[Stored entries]
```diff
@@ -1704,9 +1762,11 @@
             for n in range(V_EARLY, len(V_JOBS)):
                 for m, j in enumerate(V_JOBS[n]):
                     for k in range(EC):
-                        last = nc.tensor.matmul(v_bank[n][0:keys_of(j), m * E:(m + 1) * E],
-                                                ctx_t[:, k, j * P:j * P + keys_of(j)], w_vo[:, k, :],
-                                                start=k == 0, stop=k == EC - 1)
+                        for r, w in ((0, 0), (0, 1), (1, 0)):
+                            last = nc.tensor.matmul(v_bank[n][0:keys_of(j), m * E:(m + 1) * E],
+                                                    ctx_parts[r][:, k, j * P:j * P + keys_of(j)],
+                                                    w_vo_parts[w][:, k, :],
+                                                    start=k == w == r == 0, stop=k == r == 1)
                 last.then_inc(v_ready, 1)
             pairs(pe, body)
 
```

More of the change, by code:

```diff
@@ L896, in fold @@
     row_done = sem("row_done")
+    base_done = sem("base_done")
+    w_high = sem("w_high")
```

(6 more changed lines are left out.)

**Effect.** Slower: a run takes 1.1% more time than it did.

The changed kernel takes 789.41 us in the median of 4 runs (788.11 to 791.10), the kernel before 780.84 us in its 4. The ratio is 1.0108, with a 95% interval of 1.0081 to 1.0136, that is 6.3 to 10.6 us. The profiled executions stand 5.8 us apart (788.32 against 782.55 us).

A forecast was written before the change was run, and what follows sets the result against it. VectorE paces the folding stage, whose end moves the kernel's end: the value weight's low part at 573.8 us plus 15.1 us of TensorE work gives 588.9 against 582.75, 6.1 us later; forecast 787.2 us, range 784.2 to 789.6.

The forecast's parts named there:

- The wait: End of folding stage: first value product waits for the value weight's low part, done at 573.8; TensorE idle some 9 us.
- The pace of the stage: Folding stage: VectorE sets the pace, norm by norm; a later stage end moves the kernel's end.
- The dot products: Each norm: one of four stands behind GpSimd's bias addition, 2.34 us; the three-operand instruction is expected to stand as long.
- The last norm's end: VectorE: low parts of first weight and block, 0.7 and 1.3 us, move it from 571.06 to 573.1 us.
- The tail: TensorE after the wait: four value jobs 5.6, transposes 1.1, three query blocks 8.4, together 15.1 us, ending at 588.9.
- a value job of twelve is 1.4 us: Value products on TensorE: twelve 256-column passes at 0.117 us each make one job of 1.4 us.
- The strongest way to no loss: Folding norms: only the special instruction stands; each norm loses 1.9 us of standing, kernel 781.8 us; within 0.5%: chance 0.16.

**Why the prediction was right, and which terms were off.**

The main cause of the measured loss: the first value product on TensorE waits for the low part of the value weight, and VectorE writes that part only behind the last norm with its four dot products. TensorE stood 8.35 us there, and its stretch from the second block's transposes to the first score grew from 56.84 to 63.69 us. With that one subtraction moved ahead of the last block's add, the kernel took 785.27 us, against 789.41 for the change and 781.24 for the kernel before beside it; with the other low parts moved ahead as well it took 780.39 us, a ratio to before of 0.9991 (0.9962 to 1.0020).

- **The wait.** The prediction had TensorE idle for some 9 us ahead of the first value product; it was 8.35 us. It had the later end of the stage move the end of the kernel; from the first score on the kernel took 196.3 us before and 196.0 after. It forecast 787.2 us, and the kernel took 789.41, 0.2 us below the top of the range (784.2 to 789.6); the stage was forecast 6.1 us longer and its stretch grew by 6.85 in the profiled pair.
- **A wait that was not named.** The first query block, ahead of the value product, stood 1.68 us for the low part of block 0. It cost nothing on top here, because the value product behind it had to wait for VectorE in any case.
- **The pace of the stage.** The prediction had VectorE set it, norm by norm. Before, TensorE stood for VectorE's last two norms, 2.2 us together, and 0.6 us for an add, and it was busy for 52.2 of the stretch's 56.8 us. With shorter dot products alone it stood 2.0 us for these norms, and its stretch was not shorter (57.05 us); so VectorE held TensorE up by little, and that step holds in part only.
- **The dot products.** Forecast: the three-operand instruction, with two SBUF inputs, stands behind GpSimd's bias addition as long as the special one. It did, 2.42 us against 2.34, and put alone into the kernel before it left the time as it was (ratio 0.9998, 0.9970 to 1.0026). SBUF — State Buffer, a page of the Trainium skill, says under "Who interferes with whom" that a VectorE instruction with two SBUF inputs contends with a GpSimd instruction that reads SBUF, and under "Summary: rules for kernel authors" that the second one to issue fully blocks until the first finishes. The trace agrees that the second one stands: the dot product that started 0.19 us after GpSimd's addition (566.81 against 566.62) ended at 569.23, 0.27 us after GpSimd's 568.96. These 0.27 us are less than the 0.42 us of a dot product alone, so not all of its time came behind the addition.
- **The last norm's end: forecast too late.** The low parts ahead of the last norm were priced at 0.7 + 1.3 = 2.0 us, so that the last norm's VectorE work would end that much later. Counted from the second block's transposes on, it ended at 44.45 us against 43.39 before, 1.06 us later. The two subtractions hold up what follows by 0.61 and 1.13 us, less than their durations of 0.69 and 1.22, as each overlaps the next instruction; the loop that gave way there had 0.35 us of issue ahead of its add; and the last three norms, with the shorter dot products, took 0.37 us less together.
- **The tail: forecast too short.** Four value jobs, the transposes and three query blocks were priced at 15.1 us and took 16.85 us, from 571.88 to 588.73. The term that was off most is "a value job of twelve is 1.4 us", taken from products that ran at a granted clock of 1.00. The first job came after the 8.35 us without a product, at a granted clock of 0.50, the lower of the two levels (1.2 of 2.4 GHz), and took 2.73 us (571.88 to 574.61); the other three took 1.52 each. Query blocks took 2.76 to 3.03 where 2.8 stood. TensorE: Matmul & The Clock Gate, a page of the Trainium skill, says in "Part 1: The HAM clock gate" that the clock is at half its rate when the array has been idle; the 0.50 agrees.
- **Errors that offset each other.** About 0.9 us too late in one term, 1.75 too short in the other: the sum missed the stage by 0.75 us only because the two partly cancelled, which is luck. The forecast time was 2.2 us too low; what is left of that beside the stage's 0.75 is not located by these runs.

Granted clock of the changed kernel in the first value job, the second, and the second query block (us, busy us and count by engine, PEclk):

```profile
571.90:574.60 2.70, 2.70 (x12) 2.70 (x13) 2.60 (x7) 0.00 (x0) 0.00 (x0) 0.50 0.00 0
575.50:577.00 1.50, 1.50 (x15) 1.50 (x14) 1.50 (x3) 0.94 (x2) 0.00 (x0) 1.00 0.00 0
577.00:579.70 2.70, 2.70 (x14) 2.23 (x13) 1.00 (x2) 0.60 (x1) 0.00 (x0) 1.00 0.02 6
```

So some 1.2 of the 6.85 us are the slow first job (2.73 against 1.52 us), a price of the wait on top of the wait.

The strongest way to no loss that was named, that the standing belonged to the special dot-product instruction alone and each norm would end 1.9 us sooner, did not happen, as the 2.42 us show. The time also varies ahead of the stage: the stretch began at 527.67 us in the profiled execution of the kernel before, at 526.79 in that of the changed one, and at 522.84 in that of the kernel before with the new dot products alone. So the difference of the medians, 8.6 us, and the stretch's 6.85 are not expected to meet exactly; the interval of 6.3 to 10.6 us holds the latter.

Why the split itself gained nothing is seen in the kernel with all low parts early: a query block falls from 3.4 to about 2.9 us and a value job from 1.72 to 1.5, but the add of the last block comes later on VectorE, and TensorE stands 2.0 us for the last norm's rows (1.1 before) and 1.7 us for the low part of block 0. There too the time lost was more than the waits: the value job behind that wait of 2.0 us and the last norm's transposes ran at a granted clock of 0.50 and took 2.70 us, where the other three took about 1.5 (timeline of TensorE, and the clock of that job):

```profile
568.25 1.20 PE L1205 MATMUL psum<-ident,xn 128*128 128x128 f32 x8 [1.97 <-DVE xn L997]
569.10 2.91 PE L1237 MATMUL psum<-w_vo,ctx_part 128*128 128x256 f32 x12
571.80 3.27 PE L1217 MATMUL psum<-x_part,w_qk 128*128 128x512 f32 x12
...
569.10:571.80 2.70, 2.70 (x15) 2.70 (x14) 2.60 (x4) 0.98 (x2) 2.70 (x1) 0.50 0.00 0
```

- [WHAT THE TASK REQUIRES]: Among the records above, find the lines where the word "because" appears and copy them.

- [THE COMPLETED TASK]:
- **A wait that was not named.** The first query block, ahead of the value product, stood 1.68 us for the low part of block 0. It cost nothing on top here, because the value product behind it had to wait for VectorE in any case.
- **Errors that offset each other.** About 0.9 us too late in one term, 1.75 too short in the other: the sum missed the stage by 0.75 us only because the two partly cancelled, which is luck. The forecast time was 2.2 us too low; what is left of that beside the stage's 0.75 is not located by these runs.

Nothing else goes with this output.